Making Refuge: Somali Bantu Refugees and Lewiston, Maine
- The book's cover
- Author: Catherine L. Besteman
- Language: English
- Series: Global Insecurities
- Subject: Somali Bantu
- Genre: Non-fiction
- Publisher: Duke University Press Books
- Publication date: 2016
- Publication place: United States
- Media type: Print, e-book
- Pages: 352 pages (first edition hardcover)
- ISBN: 0822360276

= Making Refuge =

Non-fiction book written in 2016

Making Refuge: Somali Bantu Refugees and Lewiston, Maine is a 2016 non-fiction book by Catherine L. Besteman, the Francis F. Bartlett and Ruth K. Bartlett Professor of Anthropology at Colby College in Waterville, Maine.

== Background ==
While working on field research for her doctoral dissertation Besteman was in regular contact with people living in a Somalian farming village in the Jubba Valley, but lost contact due to civil war and unrest in the country once she returned home. Some Somali Bantu fled the country and resided in refugee camps in Kenya for over a decade. Upon discovering that some of the Bantu valley community had resettled in Lewiston, Maine after leaving the refugee camps, Besteman chose to write Making Refuge in order to provide a platform for them to discuss their journey of becoming resettled refugees along with their struggles to find work and getting an education in a new country where they were seen as a “burden” by some Americans.

== Synopsis ==
Making Refuge is separated into three parts which represent different phases of Bantu refugee's experience and including Bestemen's own engagement with those experiences.
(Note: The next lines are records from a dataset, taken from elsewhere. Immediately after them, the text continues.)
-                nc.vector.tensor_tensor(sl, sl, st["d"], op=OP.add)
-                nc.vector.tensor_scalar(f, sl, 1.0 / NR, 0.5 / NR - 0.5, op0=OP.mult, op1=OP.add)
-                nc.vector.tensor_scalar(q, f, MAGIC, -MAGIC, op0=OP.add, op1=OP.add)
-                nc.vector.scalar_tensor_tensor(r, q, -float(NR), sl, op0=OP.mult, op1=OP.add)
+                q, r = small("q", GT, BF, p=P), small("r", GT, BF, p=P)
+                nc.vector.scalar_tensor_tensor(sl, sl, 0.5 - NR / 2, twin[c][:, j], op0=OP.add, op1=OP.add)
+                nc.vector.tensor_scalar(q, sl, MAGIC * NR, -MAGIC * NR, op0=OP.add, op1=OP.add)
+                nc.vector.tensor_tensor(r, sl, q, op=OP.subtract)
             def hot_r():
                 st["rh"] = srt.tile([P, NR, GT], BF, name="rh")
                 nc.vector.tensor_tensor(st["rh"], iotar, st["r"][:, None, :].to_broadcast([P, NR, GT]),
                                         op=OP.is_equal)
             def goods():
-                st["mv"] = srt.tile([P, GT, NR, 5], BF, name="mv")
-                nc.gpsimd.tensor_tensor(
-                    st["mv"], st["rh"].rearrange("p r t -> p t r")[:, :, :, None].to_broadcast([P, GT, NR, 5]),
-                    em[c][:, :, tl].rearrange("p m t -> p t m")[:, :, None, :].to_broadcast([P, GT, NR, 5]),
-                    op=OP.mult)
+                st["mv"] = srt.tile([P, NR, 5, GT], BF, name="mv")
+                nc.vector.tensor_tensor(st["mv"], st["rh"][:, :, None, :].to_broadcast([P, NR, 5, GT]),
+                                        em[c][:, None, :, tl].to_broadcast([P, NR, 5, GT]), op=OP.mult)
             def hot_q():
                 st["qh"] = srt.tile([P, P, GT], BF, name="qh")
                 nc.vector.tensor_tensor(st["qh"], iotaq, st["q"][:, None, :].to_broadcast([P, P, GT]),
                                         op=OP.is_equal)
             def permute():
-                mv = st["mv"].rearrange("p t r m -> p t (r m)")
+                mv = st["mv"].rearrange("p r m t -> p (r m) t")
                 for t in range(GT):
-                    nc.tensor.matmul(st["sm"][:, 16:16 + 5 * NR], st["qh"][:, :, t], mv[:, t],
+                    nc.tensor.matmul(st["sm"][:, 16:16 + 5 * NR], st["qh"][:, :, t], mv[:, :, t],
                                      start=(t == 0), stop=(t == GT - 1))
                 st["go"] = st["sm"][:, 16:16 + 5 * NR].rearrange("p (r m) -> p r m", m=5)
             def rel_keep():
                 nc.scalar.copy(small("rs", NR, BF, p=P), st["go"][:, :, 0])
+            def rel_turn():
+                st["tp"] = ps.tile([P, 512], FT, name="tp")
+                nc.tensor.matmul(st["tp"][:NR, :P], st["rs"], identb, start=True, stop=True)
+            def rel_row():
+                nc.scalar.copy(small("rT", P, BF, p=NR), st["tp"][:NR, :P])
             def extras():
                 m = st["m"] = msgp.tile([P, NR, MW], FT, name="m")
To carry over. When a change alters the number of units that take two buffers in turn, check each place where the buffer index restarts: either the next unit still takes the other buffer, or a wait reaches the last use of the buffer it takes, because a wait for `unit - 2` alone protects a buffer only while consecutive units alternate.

Bestemen pieces their movement from living south of the Jabba Valley, to living in refugee camps in Kenya for over a decade and resettling in Lewiston, Maine. Bestemen wanted to know how people had survived the civil war, losing everything that they had, enduring abuses and trauma all while attempting to rebuild their lives in a country where it is known for its individualism.

== Reception ==
Making Refuge has been reviewed in outlets and journals such as The Journal of Social Encounters and PoLAR, the latter of which stated that it was "an excellent book for prompting them to think about these issues and their broader, ongoing ramifications, many of which are closer to home than they may realize." Writing for Anthropological Quarterly, Cindy Horst noted that the book had several strengths such as Bestemen's prior interactions with the Bantu refugees and the different perspectives on their arrival in the United States.